Ник, конечно, задавал себе смысложизненные вопросы. «Волнует ли это меня? Ну, уйдет эта часть страны джихадистам — а мне-то какая разница? Все равно это больше не Америка. Разве мне не наплевать, если верблюжатники из Халифата вытеснят этих чертовых мексикашек и станут новыми неприятными соседями на юге? И более того — нашими новыми хозяевами, выкинув долбаных япошек, которые смотрят на нас свысока со своих сраных горных вершин. Мексиканцы — это сплошные наркотики и коррупция, японцы… японцев волнует только Япония. Какая мне разница, кто и чем тут будет заправлять — японский бюрократ или мусульманский? Мусульмане эффективнее мексиканцев и честнее японцев. „Евротел“, „Скай вижн“, „Аль-Джазира“ и Си-би-си уверяют, что жизнь зимми в Европе и Канаде — сплошной сахар. Если только хаджи оставят меня в покое и я смогу проводить дни и ночи с Дарой, — думал он, — то какая мне разница? Пусть их дурацкий флаг с полумесяцем-ятаганом развевается над прогнившим денверским Капитолием с его золотым куполом».
Ник снял противосолнечные очки, вытащил наушники, выключил телефон и снова откинул голову к сетке, чтобы проспать остальную часть пути до дома.
Место, где тот тип тогда сделал эту фигню, было тем, что осталось от магазина «Потрепанная обложка» в 2500-м квартале Колфакс-авеню. Улица эта начиналась у равнин на востоке Денвера и шла через самые поганые районы города до подножия Скалистых гор на западе города. «Плейбой» — один из первых эротических журналов, последний номер которого вышел больше двадцати лет назад, — как-то назвал ее «самой длинной и порочной улицей в Америке». Она и вправду была одной из самых длинных улиц в стране, но копы знали, что порок гнездится главным образом в ее восточной части, если порочность определяется числом винных магазинов, жалких забегаловок, проституток, сутенеров и по-настоящему плохих поэтов.
«Потрепанная обложка» была громадным независимым книжным магазином, пока бумажные книги не стали слишком дороги в издании, а население — слишком безграмотным. Раньше магазин находился на той же улице, близ молла на Черри-Крик, где находился кондоминиум Ника. Но в первом десятилетии нового века он передвинулся восточнее, оставшись на Колфаксе, и вслед за Лонгфелло предлагал «книги, одиночество, покой».

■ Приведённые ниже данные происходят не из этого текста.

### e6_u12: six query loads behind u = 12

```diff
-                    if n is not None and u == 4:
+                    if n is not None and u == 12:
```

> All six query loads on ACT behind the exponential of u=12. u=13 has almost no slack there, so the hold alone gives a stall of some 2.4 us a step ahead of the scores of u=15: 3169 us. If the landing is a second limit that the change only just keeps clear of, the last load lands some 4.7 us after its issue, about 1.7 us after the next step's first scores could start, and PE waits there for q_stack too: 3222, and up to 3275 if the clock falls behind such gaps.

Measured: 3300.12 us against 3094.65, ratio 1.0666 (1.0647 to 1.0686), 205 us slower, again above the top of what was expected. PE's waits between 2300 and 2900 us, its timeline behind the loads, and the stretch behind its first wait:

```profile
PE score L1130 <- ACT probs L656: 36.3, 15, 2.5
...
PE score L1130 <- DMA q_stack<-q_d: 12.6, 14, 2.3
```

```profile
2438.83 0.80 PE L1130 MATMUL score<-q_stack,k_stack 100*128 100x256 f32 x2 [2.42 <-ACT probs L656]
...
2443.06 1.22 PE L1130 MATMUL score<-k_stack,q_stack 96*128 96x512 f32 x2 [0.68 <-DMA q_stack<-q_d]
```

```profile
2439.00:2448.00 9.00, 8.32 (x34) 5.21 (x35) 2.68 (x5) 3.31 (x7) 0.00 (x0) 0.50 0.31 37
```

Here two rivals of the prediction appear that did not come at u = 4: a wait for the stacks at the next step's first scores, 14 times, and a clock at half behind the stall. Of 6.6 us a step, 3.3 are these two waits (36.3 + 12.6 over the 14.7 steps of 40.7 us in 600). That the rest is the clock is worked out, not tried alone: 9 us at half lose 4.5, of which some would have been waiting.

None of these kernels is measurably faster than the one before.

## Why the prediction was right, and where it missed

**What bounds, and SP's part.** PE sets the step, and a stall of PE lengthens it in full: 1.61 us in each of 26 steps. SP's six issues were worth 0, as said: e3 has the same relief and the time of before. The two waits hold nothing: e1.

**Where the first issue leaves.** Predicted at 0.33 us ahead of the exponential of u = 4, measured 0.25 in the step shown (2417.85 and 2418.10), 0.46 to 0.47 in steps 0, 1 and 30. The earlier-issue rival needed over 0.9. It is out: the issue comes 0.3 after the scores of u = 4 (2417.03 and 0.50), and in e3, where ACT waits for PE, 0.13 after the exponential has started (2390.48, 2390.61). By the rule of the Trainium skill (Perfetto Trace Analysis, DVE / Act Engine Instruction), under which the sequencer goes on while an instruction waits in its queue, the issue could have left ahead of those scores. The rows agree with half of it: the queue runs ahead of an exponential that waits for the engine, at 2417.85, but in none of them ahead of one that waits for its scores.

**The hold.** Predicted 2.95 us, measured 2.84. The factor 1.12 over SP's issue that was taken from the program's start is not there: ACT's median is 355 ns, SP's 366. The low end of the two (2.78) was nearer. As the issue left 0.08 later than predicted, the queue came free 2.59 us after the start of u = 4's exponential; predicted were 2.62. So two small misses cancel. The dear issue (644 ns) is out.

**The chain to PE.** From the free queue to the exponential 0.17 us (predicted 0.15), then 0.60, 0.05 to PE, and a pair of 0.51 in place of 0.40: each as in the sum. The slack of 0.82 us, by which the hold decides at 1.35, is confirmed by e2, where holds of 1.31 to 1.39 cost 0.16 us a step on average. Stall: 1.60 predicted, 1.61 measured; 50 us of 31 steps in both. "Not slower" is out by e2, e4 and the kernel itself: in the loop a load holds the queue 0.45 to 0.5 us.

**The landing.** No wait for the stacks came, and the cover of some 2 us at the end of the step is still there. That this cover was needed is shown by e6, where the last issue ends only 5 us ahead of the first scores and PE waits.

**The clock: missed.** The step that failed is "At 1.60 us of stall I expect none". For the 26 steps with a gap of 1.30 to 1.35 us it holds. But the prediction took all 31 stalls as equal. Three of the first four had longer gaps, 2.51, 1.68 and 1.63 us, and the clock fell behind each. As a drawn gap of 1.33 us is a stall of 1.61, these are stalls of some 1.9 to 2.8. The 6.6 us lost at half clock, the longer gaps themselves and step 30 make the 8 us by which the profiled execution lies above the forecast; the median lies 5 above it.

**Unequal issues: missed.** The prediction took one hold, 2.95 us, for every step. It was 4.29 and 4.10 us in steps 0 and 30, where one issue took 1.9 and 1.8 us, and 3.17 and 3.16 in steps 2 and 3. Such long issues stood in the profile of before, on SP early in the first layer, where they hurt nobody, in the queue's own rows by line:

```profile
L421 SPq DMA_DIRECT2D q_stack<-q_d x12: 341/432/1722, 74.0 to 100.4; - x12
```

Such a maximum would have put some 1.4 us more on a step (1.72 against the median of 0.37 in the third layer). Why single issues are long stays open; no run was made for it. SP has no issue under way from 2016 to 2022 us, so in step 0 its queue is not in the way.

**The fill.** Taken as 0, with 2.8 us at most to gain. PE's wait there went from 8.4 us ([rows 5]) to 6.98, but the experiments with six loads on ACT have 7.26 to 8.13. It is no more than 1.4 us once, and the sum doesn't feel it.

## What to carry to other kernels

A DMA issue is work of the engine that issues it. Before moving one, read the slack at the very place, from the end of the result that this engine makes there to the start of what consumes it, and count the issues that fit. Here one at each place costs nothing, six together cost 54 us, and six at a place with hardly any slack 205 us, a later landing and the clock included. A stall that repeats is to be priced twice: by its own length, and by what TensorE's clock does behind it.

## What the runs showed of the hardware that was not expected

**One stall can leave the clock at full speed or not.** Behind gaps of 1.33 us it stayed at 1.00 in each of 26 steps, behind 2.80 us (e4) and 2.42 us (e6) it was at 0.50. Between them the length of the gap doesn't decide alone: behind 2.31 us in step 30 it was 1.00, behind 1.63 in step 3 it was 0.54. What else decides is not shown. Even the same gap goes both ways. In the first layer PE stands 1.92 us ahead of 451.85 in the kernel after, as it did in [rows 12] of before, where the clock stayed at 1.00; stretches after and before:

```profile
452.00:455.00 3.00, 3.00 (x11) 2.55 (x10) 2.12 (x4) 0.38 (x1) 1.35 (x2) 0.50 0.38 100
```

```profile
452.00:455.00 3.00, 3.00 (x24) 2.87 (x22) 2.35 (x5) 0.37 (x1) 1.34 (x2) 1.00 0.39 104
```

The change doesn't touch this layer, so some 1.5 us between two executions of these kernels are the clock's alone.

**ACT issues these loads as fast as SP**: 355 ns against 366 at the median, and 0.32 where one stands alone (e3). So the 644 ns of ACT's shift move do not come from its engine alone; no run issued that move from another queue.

Одиночество и покой никуда не делись, но вот книг здесь не видели уже много лет. Обновленная «ПО» на Колфакс-авеню, по другую сторону от громадной ночлежки для бездомных, прежде носившей гордое название Восточной средней школы, стала чем-то средним между флэшпещерой и круглосуточной пивной. Как ни странно, но многие флэшбэкеры, обитавшие на нижних этажах прежнего магазина, среди одиночества и покоя, приходили туда читать: потеряв или продав свои старые книги, они при помощи флэшбэка заново переживали ощущения от «Моби Дика», или «Лолиты», или «Робин Гуда», или черт знает чего еще. Для этого наркоманы укладывались на кушетку в гниющем нутре некогда одного из лучших независимых книжных магазинов.
— Это как старый фильм про зомби, где ходячие мертвецы возвращаются в моллы за покупками, — сказала однажды Дара. — В их гниющих мозгах молл связан с ощущением благополучия… так и этих флэшбэкеров тянет назад в книжный магазин.
— Они платят огромные деньги, флэшбэча на прочтение целых книг, — мрачно отозвался Ник. — Сколько этого дорогостоящего времени, по-твоему, тратится на то, чтобы заново пережить прочтенное на унитазе? За такие деньги можно загрузить на телефон целую библиотеку.
— Они не хотят загружать себе книги, не хотят присасываться, как сказал бы ты, к еще одной стеклянной сиське, — возразила Дара. Так вульгарно она вообще-то не выражалась, но книги вызывали у нее бурные эмоции. — Они хотят читать их, держа в руках. А книг, которые можно держать в руках, больше не делают.
Так или иначе, речь шла о «ПО». Ник и К. Т. Линкольн были патрульными, когда поступил вызов: захвачены заложники. «Потрепанная обложка» все еще старалась держаться на плаву, продавая и покупая старые заплесневелые тома, но тут появился псих-героинщик, размахивая пистолетом и требуя, чтобы ему продали новое сочинение некоего Уэстлейка, умершего десятью годами ранее. Это казалось шуткой, пока наркоман не выстрелил и не убил менеджера кофейни. Он обещал каждые полчаса убивать по заложнику, пока ему не доставят «новый, оригинальный, никем еще не читанный» роман Уэстлейка.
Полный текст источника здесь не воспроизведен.